I’ve know them for a while, from when I used to be in an old band with real instruments and real stuff like that, and I did a lot of the distro for a record label that I used to do. And I did a lot of the distro for the first two Atom & His Package CDs, so I’ve worked with them a whole lot through that, and I’ve just been friends with them over the years. And so they were like, “You should do a record” and I was like “OK!”

Before that, you were on Mountain Records. Who are they?

They’re actually a cooperatively run label from Brooklyn. It’s a small label. They’re just friends of mine. I mean, everything that I’ve put out has kind of been just with friends, except for one CD, which is kind of just, well… I’m not going into that. But, yeah, they’re a label that does roughly hardcore, emotional or political hardcore stuff, and I guess… actually, I thought they were kidding when they asked me if I wanted to do it. And it’s just friends of mine and I thought they were fucking with me, but I guess they weren’t. And I made a record.

Does your friend Ralph (from “Happy Birthday Ralph”) ever get ridiculed in response to the song?

Ralph is a huge baby, and whined about it a lot and told me that it was mean and stuff, and I pointed out that it was all true. And so, yeah. He whined for a while, but he’s OK now. And as far as I know, not too many people say too much stuff. But he can handle it.

What do you think of being considered the “Punk-Rock Weird Al”?

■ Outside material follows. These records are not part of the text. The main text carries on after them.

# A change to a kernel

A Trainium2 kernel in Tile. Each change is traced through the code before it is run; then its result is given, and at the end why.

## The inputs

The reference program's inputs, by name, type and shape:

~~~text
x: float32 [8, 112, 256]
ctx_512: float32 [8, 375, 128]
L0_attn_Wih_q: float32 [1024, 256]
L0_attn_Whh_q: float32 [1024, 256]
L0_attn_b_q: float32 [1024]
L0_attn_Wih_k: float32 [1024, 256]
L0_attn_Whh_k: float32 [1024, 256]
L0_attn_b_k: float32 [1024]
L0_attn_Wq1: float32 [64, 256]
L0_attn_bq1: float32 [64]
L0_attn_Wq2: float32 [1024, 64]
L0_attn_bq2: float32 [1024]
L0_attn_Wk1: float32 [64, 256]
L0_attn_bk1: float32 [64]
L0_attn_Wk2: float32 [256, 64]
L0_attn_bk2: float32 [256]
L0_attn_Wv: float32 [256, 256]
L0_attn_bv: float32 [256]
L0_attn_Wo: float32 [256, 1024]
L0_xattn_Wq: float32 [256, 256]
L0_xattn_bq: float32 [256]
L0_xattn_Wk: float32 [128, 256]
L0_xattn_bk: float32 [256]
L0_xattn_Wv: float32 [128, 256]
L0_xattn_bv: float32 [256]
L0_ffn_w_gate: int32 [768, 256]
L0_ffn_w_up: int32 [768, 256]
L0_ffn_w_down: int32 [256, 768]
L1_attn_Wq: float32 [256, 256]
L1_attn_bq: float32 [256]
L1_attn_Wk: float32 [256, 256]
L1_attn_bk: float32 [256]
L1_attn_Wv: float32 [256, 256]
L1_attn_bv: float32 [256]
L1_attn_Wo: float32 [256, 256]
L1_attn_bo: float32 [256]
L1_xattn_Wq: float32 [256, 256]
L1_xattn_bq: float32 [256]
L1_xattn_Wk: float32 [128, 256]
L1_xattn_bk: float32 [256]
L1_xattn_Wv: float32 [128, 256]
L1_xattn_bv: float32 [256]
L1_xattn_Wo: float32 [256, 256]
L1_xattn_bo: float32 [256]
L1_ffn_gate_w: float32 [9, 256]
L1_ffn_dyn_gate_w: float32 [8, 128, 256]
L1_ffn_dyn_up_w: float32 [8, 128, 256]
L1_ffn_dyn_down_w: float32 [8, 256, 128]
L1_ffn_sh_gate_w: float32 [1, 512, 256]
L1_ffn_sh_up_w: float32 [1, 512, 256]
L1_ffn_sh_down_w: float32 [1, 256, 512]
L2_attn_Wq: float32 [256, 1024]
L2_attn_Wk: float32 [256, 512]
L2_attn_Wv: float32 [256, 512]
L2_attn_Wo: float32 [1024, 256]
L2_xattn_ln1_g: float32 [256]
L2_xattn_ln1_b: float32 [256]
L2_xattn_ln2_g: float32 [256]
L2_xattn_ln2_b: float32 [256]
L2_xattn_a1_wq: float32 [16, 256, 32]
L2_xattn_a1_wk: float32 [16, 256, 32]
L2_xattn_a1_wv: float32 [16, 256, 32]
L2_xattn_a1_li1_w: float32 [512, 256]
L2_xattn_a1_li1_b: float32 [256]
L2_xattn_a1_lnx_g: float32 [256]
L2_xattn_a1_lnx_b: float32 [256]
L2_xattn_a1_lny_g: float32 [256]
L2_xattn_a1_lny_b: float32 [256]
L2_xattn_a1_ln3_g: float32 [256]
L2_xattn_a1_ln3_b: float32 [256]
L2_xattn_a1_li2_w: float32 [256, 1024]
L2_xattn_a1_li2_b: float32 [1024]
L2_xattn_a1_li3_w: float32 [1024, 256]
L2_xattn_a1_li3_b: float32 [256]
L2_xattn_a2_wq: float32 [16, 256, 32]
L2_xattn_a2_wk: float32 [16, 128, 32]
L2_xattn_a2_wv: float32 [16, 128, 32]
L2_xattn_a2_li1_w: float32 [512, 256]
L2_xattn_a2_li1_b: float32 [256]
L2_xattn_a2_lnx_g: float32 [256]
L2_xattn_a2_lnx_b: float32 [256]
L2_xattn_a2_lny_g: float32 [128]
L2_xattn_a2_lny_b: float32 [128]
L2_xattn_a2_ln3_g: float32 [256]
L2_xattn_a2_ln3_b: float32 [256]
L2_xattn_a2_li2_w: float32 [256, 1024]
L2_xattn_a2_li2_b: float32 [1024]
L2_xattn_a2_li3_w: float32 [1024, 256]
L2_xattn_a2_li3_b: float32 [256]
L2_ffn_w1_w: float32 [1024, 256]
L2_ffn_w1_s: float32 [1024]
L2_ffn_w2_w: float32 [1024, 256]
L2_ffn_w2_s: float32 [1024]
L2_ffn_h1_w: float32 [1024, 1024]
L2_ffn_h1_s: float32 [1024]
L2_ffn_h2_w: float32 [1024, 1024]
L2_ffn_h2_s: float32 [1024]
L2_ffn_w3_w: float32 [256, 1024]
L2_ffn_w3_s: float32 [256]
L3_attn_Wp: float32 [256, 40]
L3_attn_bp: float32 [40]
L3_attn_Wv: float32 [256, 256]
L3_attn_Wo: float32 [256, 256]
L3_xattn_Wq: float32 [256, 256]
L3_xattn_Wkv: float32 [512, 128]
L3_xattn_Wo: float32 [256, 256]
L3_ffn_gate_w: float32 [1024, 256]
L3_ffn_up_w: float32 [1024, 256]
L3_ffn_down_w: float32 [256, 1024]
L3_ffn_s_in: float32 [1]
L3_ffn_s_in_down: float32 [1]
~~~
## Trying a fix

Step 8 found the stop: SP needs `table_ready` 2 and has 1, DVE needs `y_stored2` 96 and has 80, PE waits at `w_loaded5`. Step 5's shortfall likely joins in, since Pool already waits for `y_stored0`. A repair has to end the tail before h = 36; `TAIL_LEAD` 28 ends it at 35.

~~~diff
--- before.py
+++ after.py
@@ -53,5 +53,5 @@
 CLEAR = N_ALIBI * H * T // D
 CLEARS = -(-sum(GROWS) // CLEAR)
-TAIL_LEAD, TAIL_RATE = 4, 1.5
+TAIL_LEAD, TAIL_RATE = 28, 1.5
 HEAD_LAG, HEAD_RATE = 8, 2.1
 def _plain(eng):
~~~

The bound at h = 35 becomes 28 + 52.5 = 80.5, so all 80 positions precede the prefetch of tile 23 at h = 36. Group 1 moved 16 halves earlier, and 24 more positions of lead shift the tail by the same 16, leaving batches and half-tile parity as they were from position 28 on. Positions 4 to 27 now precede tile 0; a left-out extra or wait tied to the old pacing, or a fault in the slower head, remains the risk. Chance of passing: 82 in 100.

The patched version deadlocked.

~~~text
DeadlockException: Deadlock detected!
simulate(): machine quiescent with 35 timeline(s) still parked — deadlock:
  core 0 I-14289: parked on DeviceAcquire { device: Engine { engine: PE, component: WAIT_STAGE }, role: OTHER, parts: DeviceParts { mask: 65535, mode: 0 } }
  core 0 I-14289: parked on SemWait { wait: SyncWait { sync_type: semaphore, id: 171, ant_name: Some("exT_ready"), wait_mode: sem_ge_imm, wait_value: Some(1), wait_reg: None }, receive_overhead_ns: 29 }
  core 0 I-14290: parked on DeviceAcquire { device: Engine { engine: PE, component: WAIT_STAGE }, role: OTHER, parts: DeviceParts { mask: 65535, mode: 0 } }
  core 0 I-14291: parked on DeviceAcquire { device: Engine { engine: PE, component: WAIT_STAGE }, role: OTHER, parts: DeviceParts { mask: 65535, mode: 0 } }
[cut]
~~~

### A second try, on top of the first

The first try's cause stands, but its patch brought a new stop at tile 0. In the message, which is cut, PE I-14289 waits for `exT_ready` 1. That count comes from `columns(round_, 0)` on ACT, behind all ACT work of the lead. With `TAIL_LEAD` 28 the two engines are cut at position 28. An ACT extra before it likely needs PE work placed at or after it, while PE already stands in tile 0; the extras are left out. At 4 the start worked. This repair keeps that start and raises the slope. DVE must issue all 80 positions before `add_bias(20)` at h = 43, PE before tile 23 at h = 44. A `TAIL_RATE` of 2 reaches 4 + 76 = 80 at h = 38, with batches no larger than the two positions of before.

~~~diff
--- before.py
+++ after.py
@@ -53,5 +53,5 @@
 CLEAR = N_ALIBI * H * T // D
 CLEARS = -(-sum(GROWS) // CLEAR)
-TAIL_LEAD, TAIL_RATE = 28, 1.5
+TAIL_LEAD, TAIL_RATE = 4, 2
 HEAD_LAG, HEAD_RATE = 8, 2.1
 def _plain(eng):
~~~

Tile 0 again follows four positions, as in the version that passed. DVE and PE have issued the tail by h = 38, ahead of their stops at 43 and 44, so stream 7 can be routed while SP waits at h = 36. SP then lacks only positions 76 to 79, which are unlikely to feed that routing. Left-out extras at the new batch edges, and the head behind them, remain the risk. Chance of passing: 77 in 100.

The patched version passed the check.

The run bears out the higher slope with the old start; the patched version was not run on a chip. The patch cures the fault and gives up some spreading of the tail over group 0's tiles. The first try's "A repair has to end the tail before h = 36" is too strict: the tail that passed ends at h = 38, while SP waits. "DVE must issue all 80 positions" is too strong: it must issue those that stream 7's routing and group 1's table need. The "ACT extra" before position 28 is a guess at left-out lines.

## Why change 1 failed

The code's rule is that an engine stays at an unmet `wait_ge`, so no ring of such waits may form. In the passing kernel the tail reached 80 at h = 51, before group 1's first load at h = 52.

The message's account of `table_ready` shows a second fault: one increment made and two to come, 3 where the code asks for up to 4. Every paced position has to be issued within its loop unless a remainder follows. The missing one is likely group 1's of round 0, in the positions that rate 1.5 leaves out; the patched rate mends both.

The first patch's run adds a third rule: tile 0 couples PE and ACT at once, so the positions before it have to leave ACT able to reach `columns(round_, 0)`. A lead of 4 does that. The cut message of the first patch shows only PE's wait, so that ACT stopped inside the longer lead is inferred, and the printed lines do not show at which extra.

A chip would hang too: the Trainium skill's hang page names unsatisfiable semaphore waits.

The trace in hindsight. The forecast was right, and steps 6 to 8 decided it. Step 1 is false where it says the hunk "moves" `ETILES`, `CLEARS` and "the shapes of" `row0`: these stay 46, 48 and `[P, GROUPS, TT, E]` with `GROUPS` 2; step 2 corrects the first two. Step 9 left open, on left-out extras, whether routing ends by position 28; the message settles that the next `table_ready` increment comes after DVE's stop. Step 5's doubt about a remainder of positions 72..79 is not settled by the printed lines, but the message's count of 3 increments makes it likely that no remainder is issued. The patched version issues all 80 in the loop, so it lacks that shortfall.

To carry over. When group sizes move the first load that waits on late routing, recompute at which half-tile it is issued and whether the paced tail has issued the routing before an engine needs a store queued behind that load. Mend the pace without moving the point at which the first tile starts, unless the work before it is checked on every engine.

Ah, my favorite question. I mean, I don’t know. I think a lot of people do like it just because they think it’s funny, and I appreciate that and that’s totally cool and I’m not going to be like “No, you should like it for this reason or that reason.” Because if anyone likes what I’m doing, then that’s great. But it makes me happier when people are like “Oh, you’re really funny AND it’s a good song!” Actually, I don’t think too many people think that I’m writing music, but I am, and I guess Weird Al kind of doesn’t, really. You know what I mean? So, I don’t know. Whatever. It doesn’t bother me, but I don’t know. Just for me, it’s nicer to hear when people are like “Oh, that’s a good song.”

Now, judging from this awful picture you have of yourself on your Web site (http://www.atomandhispackage.com), you’ve had some mullet days. Correct?

Well, no, I had a mullet five-minute, though. I know the picture is pretty amazing, though. I mean, I had this huge afro, and whenever my hair – I have really curly hair – and whenever my hair would get wet, it would kind of come down in the back. As I was cutting my afro off, my hair was wet and I had my hockey jersey on, and it looked too good to not take a picture of.

So, I guess you’re not qualified for my question, which was that if you were aware that you had a mullet – the haircut butt of a national joke – while you had a mullet.

Yeah, I was very, very aware of it.

You’re a certified teacher, correct?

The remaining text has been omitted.